OpenAI has officially bought TBPN, the buzzy live tech talk show that’s become a kind of “SportsCenter for Silicon Valley,” in a move that pulls the AI giant directly into the media business. The deal amount isn’t public, but the show and its team will now sit inside OpenAI’s strategy org, reporting to senior executive Chris Lehane.
In an internal note, OpenAI applications chief Fidji Simo framed the acquisition as a way to “accelerate the global conversation around AI” and move beyond the traditional corporate PR playbook. Her argument: OpenAI is at the center of a huge technological shift, so it needs its own always‑on space where founders, operators, and users can talk openly about how AI is changing everything from products to jobs. Instead of trying to build that from scratch, it chose to buy one of the places where that conversation is already happening every day.
TBPN (Technology Business Programming Network) is a three‑hour, weekday live show hosted by entrepreneurs Jordi Hays and John Coogan, streaming on YouTube and X and then pushed out as a podcast on Spotify and Apple Podcasts. The format is simple: fast, insider‑y commentary on tech, AI, startups, deals, and market drama, plus big‑name guests like Mark Zuckerberg, Satya Nadella, Sam Altman, and other top executives. The New York Times has already called it “Silicon Valley’s newest obsession,” which matches its reputation as a place where founders and investors feel comfortable talking more candidly than they do on legacy business TV.

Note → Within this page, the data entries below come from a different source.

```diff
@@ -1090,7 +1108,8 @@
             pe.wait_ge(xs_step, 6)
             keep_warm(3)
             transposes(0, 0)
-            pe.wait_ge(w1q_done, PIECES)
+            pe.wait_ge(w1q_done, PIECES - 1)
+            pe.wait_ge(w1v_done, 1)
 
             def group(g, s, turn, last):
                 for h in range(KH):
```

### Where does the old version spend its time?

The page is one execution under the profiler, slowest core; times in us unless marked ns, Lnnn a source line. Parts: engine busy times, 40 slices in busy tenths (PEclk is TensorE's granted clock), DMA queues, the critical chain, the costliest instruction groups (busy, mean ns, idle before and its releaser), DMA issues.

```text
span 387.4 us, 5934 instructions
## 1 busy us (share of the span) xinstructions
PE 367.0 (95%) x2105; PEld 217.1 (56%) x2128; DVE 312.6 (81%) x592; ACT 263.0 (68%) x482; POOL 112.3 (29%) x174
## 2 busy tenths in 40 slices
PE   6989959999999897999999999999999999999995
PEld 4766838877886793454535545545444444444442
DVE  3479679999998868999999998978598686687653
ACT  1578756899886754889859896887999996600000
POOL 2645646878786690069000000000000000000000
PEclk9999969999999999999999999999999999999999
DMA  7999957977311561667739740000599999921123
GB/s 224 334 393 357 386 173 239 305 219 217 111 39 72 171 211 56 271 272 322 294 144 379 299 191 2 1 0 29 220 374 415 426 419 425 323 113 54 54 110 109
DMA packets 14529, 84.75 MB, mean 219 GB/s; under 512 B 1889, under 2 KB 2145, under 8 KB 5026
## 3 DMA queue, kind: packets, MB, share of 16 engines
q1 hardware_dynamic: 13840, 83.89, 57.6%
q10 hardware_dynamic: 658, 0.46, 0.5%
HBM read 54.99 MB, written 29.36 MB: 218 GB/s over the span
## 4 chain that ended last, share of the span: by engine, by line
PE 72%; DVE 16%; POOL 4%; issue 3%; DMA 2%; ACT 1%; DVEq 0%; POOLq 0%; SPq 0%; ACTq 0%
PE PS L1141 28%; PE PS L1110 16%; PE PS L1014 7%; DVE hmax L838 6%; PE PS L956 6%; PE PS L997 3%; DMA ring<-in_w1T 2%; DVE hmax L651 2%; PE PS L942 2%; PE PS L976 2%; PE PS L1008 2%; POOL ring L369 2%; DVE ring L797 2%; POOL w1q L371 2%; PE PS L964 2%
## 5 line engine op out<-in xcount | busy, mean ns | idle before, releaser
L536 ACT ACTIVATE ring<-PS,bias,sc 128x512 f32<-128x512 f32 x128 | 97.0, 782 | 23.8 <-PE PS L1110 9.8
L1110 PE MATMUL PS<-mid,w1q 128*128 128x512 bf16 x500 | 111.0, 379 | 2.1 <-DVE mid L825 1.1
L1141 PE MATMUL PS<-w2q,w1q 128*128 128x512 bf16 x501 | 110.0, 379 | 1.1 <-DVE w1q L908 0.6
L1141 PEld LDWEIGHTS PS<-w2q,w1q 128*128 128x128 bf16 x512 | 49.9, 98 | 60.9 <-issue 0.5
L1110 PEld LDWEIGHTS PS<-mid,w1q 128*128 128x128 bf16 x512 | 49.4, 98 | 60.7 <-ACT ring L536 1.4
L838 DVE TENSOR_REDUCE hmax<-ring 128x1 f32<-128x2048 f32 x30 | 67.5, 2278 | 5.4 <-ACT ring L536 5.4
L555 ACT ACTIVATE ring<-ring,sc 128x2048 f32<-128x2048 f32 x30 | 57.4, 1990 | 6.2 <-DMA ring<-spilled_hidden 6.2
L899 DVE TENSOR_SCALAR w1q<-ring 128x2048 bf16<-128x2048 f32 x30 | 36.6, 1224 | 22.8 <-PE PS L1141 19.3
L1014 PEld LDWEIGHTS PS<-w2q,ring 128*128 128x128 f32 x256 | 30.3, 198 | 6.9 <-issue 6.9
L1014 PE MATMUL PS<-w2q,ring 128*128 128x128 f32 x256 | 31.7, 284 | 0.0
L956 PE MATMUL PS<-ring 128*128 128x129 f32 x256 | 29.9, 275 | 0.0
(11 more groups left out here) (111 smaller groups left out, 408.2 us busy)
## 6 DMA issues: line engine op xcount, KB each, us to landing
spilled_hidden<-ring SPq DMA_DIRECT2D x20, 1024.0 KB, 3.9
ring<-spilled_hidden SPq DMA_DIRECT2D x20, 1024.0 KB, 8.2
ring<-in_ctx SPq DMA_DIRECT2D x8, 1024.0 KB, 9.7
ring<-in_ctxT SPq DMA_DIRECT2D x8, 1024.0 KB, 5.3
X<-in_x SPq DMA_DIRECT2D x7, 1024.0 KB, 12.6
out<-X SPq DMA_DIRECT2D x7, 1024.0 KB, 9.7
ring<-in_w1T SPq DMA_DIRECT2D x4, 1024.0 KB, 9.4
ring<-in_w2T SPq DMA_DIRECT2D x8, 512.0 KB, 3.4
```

Crucially, OpenAI is promising to leave the show’s editorial voice alone. TBPN will keep running its own programming, choosing its own guests, and making its own calls on what to cover, something Simo described as “foundational to their credibility.” That’s meant to calm worries that the show will turn into a soft marketing channel just for OpenAI at a time when AI companies are facing intense scrutiny over power, safety, and how they use news content. Co‑founder Jordi Hays said the appeal of the deal was the chance to move “from commentary to real impact” on how AI is rolled out and understood globally, while still being able to criticize the industry when needed.
Strategically, this is OpenAI’s first real step into owning a media property, and it lands as the company battles both rivals like Anthropic for enterprise customers and a wave of negative coverage and regulatory pressure. TBPN gives OpenAI a direct line into the tech elite’s favorite talk show, plus a seasoned team that knows how to package complex tech stories into something founders, operators, and investors actually want to watch for three hours straight. For viewers, the show should look and feel largely the same in the near term—just with OpenAI’s resources behind it and, potentially, even more access to the people building the next wave of AI products.